Cystic Endometrial Hyperplasia is a predisposing factor for pyometra.
PROSTATIC HYPERPLASIA
Hormone induced, precise mechanisms unknown. Common in older intact dogs.
NOT seen in castrated dogs- removal of testes causes androgen removal -> prostate atrophy.

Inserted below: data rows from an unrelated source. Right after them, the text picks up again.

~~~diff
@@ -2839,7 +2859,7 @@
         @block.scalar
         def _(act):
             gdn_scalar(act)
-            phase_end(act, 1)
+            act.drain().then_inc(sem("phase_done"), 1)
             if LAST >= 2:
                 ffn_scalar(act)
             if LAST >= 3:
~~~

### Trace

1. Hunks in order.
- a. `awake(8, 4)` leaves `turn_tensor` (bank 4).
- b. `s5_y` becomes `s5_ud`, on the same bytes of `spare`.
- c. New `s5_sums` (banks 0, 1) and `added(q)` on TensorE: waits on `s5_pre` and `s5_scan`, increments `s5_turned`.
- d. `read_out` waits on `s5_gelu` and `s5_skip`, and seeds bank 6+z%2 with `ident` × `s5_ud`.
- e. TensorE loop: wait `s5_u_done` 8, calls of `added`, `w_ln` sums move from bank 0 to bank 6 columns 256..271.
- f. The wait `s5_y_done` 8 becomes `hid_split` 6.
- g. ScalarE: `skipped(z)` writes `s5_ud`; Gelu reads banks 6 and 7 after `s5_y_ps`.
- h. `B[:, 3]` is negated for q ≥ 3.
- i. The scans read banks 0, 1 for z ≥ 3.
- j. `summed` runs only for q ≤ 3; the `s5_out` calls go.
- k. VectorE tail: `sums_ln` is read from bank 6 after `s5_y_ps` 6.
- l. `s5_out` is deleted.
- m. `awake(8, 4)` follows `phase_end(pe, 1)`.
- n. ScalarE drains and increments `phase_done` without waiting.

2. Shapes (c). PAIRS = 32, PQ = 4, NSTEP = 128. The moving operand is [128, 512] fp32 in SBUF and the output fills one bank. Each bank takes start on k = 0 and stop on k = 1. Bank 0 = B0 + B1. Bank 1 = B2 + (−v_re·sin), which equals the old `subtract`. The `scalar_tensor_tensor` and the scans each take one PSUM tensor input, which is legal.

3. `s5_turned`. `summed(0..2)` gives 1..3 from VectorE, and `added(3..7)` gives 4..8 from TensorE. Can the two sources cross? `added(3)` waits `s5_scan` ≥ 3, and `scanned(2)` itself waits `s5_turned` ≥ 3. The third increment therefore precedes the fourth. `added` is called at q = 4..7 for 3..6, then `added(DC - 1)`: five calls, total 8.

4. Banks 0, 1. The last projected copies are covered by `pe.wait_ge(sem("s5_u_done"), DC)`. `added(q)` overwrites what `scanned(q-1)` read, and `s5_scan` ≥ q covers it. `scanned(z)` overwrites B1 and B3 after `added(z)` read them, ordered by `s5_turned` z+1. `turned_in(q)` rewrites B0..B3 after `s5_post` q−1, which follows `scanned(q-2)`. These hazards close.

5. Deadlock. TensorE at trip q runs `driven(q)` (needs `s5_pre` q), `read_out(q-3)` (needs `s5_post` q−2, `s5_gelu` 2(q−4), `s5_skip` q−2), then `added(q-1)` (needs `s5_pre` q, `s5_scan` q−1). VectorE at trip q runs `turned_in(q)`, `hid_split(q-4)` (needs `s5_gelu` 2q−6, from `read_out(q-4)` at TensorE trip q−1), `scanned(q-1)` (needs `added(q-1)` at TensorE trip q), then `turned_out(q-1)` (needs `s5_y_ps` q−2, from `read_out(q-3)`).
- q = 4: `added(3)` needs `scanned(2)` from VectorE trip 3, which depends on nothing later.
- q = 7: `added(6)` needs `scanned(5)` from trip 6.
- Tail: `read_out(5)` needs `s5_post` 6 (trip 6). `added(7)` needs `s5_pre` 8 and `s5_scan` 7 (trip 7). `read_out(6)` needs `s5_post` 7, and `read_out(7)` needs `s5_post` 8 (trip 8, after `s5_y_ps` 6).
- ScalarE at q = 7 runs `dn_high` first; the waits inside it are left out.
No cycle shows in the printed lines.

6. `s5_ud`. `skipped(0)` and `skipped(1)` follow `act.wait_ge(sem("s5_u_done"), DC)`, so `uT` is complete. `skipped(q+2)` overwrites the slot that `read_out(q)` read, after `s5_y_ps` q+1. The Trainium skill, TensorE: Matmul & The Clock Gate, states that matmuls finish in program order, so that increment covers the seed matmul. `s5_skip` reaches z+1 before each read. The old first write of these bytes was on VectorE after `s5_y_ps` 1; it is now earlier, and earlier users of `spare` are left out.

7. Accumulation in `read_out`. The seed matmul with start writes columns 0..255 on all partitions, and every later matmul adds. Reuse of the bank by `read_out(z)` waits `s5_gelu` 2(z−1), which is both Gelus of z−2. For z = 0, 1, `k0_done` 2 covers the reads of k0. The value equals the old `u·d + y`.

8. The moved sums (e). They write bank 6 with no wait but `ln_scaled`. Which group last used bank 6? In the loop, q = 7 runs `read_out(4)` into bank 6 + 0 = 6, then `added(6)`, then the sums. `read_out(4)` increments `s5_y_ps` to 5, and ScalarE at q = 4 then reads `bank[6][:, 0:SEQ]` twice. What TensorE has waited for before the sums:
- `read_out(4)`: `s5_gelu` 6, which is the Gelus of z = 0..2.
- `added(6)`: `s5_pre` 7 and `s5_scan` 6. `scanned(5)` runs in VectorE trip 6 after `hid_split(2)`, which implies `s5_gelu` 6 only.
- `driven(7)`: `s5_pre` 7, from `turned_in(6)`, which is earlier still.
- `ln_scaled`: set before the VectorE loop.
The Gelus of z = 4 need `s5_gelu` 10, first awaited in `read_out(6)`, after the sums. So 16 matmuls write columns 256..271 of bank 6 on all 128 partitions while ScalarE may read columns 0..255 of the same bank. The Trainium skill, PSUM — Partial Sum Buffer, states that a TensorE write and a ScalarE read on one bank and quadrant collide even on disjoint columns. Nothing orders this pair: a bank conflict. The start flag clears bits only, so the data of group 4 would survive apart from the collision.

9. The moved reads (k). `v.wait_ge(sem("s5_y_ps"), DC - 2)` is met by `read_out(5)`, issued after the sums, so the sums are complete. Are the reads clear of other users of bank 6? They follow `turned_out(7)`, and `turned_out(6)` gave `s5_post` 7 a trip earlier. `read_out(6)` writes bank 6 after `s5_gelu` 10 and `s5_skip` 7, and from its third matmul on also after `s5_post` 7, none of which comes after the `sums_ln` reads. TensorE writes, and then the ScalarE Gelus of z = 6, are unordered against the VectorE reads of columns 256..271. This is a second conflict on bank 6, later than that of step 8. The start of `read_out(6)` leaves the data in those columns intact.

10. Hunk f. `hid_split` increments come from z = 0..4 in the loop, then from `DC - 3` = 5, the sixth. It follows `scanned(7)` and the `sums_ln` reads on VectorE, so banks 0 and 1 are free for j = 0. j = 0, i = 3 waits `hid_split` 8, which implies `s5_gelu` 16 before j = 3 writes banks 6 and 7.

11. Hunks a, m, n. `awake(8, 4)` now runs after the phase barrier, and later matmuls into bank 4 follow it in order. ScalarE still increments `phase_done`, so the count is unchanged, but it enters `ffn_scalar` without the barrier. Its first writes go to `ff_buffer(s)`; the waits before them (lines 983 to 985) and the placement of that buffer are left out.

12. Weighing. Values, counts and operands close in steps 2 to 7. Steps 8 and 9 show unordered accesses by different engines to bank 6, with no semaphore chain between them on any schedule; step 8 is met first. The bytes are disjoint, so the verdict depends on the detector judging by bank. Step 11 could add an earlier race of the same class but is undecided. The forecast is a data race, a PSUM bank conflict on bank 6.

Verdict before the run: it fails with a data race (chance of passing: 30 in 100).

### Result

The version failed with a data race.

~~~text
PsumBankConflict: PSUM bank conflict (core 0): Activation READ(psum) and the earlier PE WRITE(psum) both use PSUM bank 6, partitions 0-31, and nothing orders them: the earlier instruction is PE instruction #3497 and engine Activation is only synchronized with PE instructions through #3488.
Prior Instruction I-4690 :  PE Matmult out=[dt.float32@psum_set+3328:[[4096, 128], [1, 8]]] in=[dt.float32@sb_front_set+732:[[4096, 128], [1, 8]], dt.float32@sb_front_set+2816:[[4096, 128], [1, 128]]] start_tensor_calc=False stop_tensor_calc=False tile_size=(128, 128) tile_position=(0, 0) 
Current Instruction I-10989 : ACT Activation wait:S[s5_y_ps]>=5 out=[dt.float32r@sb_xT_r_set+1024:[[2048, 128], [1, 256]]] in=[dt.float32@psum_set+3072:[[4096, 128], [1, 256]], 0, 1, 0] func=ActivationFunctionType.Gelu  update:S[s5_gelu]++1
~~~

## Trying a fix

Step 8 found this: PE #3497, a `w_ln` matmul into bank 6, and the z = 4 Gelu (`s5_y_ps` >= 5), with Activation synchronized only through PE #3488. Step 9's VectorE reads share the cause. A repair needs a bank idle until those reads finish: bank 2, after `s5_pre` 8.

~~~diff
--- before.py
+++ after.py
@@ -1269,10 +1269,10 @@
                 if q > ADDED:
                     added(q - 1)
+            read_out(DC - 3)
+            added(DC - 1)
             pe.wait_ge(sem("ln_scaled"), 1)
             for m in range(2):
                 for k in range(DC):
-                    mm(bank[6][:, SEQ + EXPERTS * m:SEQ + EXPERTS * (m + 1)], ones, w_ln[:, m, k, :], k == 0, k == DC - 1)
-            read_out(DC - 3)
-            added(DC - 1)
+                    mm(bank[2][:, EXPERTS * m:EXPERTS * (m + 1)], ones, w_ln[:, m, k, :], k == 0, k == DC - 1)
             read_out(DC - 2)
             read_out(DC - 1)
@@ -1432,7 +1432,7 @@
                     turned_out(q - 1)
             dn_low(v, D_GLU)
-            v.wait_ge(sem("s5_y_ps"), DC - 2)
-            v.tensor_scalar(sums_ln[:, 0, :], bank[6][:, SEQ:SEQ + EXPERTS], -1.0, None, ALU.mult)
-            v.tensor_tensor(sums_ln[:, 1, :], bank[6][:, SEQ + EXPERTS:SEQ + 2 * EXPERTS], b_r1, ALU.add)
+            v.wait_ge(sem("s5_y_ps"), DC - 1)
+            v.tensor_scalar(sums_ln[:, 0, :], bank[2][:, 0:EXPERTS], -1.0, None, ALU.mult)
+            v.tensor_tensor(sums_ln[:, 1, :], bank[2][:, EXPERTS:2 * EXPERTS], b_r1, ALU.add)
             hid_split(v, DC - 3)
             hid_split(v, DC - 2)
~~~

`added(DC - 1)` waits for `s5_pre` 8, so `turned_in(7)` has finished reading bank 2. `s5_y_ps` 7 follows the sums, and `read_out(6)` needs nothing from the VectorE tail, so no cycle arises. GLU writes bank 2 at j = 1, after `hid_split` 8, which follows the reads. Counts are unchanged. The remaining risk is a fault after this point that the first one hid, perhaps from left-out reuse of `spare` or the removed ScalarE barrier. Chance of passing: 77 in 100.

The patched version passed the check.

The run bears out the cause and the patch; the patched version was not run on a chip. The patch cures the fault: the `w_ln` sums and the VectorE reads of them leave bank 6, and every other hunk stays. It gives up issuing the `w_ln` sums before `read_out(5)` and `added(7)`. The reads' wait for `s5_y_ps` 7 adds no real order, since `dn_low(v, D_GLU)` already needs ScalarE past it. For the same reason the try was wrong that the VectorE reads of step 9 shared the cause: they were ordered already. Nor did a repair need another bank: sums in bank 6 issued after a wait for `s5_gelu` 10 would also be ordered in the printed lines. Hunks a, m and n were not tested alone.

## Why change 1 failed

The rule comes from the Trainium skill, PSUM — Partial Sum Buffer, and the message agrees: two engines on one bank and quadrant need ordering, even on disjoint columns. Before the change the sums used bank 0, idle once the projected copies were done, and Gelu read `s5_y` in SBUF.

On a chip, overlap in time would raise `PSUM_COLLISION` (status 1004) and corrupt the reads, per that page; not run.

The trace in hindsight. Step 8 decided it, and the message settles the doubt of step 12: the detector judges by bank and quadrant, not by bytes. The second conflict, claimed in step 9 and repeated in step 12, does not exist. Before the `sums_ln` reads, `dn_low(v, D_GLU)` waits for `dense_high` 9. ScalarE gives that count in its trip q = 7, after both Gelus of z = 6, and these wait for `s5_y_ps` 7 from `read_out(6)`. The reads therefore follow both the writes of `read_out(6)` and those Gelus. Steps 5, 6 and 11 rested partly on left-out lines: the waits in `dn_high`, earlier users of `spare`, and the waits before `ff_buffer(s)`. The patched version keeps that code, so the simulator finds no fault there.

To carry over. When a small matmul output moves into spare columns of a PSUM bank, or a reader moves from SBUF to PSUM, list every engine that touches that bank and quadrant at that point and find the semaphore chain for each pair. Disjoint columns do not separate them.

“Administration of oestrogens causes prostatic enlargement due to synergistic action of oestrogen and testosterone.
OESTROGEN causes MUSCULAR HYPERPLASIA
TESTOSTERONE causes EPITHELIAL HYPERPLASIA.
GOITRE
Thyroid gland hyperplasia, seen in foetuses due to maternal dietary iodine insufficiency.
ATROPHY
Decreased organ/tissue size due to decreased cell size and number.
Can be PHYSIOLOGICAL or PATHOLOGICAL:
- PHYSIOLOGICAL- Common during normal development, aging and upon decrease of functional demand (possibly mediated by withdrawal of hormone situation)
eg. Embryological structures (notochord, thyroglossal duct), thymus, uterus, mammary gland.
PATHOLOGICAL- Depends on an underlying cause, can be localised or generalised.
-Decreased nutrient supply/starvation- Protein/energy malnutrition. Skeletal muscle is used as a source of energy, causing atrophy.
-Deficient blood supply, leading to tissue hypoxia.
-Decreased workload- Disuse atrophy. Seen in muscles if immobilised limbs eg. fractures.
-Denervation atrophy- Damage to motor neurones or axons causes rapid atrophy of muscle fibres.
-Pressure atrophy- An expansive lesion puts pressure on a tissue, impairing blood supply -> hypoxia/ischaemia -> atrophy.
eg. Tumour, fluid accumulation in brain ventricles.
-Loss of endocrine stimulation- eg. Prolonged corticosteroid therapy causes negative feedback on the HPA axis, decreasing ACTH production.
This decreases trophic stimulation of the adrenal glands, leading to adrenocortical atrophy.